= Pasquale Pontecorvo =

Italian painter

Pasquale Pontecorvo (born1833) was an Italian painter and decorator; he was prolific in decorating historical and sacred subjects in oil and fresco. He also performed many restorations.

==Biography==
He was born in Naples and completed studies in decoration and figure in the Royal Institute of Fine Arts of Naples, under professors Salvatore Montullo and Vincenzo Palliotti. During his studies he obtained honorable mentions: he fought in the wars of Italian Independence, battling the Bourbons at the Battle of Volturnus (1860).

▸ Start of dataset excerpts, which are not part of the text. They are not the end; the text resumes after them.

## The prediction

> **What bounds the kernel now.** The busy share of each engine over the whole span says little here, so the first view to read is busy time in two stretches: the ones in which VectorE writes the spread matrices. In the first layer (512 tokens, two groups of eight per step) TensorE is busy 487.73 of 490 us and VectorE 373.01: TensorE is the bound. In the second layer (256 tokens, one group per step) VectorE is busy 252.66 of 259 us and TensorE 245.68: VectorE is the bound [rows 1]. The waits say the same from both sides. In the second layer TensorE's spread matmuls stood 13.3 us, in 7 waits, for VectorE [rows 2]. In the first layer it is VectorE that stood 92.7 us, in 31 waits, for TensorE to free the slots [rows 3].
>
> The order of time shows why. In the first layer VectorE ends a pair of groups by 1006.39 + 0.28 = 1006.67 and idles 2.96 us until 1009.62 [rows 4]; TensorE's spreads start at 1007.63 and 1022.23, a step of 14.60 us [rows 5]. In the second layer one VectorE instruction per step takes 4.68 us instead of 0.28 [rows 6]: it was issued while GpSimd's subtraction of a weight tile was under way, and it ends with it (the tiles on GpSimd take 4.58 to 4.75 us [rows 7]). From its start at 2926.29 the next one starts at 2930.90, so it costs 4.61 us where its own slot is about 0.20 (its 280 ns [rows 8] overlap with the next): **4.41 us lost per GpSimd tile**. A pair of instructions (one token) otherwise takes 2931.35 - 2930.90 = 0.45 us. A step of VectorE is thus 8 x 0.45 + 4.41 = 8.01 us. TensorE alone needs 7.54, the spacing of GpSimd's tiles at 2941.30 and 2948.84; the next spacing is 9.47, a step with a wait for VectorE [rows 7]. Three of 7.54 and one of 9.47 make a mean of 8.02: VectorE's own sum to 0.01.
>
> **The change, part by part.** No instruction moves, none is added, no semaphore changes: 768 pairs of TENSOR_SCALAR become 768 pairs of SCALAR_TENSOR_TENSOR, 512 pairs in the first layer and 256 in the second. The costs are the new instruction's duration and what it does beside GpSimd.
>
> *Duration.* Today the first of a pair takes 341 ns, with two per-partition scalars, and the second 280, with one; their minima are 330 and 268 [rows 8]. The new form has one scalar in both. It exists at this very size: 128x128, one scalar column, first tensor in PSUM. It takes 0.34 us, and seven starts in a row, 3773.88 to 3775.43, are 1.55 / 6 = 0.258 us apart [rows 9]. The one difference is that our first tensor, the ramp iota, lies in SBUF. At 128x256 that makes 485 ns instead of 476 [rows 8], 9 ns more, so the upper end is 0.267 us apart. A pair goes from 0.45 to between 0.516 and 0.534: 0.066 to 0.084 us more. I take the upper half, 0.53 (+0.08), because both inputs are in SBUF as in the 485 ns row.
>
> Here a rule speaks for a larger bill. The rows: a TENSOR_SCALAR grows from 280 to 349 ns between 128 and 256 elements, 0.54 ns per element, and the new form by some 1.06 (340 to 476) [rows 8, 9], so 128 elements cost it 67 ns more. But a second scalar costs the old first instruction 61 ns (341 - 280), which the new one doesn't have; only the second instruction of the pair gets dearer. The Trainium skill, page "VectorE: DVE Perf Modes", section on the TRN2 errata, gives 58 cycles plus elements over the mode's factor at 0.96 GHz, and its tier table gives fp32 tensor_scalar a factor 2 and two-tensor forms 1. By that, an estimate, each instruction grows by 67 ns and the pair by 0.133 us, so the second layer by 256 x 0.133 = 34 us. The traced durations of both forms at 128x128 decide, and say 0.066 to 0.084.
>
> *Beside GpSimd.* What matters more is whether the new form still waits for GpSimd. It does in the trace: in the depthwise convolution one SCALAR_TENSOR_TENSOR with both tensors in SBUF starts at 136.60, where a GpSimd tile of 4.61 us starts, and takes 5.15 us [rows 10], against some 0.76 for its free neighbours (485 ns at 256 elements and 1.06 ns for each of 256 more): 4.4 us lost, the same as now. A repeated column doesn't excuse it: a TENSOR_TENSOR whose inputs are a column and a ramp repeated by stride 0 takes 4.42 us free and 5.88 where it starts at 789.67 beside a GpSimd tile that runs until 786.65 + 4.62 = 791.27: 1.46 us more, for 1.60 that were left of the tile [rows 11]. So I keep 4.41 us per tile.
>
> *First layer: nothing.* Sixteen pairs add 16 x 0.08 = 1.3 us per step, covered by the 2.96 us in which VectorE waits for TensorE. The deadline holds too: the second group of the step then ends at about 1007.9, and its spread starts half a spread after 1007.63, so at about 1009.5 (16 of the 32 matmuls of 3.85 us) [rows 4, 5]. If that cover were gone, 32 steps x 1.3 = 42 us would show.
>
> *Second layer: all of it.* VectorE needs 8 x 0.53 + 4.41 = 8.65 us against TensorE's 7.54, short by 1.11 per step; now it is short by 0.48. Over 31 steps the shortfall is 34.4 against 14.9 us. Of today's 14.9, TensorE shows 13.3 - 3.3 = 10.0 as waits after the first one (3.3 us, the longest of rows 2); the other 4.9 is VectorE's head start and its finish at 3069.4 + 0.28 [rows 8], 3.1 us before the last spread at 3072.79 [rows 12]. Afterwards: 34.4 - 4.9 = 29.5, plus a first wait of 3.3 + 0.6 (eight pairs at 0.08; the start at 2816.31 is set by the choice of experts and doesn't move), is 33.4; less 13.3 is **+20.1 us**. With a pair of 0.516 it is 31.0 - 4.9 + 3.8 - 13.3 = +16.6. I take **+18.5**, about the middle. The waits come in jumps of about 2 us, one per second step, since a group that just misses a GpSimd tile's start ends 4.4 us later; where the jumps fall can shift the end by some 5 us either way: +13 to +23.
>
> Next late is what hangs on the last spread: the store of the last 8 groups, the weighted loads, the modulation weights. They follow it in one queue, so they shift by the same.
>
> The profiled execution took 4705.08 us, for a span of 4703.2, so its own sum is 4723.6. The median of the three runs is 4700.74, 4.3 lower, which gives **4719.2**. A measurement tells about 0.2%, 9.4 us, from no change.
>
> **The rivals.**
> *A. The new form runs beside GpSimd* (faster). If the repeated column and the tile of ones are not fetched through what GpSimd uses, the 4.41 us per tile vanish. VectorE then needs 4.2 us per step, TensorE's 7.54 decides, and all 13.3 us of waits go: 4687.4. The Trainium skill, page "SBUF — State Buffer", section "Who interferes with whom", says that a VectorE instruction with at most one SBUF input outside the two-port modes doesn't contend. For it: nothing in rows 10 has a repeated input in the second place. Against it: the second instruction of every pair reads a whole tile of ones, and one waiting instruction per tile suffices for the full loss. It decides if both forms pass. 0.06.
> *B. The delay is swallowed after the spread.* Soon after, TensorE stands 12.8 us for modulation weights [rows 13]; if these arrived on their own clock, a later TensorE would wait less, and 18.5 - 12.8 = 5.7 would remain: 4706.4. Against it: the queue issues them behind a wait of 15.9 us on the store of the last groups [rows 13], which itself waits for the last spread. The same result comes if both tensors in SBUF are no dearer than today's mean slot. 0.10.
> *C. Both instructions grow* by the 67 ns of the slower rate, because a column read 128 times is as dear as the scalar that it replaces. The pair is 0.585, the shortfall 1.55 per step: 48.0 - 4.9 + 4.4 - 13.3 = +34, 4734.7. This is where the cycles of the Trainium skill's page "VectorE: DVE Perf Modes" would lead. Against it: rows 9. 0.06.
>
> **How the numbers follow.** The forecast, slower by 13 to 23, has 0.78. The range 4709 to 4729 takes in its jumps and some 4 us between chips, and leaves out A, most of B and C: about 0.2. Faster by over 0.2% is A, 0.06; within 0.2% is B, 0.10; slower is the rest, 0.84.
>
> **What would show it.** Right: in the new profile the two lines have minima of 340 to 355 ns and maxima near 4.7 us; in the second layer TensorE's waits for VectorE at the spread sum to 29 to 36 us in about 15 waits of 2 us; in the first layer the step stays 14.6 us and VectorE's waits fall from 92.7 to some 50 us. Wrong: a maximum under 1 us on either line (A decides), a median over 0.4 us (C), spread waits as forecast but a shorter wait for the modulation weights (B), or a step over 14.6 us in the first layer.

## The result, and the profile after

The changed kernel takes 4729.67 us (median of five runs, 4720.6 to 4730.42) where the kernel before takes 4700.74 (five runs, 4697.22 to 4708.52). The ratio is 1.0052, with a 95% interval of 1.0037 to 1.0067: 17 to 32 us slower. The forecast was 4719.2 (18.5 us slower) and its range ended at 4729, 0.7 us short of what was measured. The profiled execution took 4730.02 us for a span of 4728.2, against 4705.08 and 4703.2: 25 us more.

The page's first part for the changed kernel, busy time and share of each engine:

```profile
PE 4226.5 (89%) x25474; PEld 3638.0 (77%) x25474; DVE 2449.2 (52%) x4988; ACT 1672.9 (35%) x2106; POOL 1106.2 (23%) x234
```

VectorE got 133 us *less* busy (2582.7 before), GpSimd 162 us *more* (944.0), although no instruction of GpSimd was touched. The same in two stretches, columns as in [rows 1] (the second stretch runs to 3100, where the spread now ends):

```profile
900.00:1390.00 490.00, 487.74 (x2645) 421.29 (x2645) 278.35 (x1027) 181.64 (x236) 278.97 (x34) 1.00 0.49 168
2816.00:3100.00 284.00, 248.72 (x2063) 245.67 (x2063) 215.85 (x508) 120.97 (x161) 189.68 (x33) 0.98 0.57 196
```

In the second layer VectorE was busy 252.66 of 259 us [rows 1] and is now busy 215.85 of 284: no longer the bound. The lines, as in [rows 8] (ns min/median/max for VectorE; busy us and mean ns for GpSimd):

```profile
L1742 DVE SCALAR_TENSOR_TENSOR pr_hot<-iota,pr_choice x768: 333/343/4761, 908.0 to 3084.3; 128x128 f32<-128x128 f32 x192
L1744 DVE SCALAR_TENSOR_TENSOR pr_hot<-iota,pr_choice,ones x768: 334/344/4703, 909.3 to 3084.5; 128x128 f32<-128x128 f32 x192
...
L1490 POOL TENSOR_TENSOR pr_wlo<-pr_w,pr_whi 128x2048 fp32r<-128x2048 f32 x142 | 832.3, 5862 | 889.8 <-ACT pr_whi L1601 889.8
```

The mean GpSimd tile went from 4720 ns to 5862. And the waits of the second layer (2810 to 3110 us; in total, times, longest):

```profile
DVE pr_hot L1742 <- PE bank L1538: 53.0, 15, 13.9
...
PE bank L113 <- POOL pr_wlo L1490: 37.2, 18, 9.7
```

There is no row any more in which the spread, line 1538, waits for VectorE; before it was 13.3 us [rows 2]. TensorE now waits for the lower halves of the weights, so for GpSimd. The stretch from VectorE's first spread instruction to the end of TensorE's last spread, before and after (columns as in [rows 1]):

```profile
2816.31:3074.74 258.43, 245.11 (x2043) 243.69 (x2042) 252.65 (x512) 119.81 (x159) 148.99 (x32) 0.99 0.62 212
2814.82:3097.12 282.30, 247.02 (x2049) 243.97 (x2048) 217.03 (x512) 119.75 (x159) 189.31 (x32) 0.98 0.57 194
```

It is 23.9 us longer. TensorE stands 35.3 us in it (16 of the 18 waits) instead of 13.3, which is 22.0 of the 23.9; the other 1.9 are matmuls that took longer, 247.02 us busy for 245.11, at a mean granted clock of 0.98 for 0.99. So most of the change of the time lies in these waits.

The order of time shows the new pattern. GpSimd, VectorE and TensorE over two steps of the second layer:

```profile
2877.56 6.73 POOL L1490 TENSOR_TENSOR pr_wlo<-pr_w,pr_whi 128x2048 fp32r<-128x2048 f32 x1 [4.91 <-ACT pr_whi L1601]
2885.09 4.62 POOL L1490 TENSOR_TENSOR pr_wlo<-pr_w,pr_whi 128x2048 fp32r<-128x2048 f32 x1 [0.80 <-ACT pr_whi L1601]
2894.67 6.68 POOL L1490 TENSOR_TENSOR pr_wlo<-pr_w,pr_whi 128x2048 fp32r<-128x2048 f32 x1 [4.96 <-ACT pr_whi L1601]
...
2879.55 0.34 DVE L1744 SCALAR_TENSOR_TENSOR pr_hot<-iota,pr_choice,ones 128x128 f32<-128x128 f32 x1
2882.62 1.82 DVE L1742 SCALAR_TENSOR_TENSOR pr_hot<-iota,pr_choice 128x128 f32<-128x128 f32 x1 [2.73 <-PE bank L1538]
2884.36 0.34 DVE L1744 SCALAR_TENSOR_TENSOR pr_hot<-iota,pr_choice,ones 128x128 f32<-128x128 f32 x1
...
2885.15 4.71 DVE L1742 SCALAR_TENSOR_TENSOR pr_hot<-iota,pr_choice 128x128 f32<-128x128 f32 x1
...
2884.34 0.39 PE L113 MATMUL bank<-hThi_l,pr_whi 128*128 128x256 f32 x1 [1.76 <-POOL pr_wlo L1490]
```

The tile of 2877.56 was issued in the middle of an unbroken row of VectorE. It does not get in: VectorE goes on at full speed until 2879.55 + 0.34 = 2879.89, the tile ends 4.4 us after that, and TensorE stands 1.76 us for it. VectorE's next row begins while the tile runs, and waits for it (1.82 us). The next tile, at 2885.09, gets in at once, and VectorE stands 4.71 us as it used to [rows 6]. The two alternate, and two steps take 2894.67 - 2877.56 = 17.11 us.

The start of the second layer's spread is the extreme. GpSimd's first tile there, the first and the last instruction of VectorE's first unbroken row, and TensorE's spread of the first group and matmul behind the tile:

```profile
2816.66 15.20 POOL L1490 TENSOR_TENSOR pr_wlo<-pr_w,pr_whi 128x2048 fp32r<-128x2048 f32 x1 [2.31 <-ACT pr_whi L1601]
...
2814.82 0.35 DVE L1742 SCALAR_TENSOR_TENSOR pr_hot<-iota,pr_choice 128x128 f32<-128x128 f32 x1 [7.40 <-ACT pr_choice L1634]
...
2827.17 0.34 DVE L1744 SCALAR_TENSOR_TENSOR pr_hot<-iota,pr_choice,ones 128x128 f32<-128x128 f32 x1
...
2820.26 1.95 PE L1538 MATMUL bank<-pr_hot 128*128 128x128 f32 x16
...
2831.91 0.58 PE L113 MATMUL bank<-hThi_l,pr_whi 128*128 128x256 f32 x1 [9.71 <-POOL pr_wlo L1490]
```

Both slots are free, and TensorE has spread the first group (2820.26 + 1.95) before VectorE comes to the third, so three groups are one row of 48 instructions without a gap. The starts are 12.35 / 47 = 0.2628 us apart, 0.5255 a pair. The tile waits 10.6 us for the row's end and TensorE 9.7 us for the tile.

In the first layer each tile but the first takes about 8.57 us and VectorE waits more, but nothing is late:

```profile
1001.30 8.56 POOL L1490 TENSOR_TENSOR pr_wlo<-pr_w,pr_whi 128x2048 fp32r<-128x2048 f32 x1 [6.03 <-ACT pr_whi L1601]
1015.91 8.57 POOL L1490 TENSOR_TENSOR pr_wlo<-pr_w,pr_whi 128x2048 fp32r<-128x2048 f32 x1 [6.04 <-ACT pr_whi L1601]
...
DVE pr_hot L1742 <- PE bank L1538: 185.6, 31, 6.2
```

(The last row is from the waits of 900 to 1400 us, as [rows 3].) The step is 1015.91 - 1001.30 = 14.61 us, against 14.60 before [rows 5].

Among his works are: frescoes in the hall of the Provincial Council of Foggia and of a hall in the Provincial Council of Avellino; paintings for the church of Spirito Santo e Torre; restoration of the frescoes in the Congregation of San Giuseppe Maggiore (no longer extant); decorations of the reception hall of the City of Naples (1861), and the decoration of the city hall of Afragola. For the visit of the Empress Maria Alexandrovna of Russia to Naples, he decorated the Hotel Tramontano of Sorrento, and the council hall of the town hall of San Valentino Torio. He painted frescoes in the church of the Congregazione dei 33 Sacerdoti of Naples and in the church of the Rosario in Padula.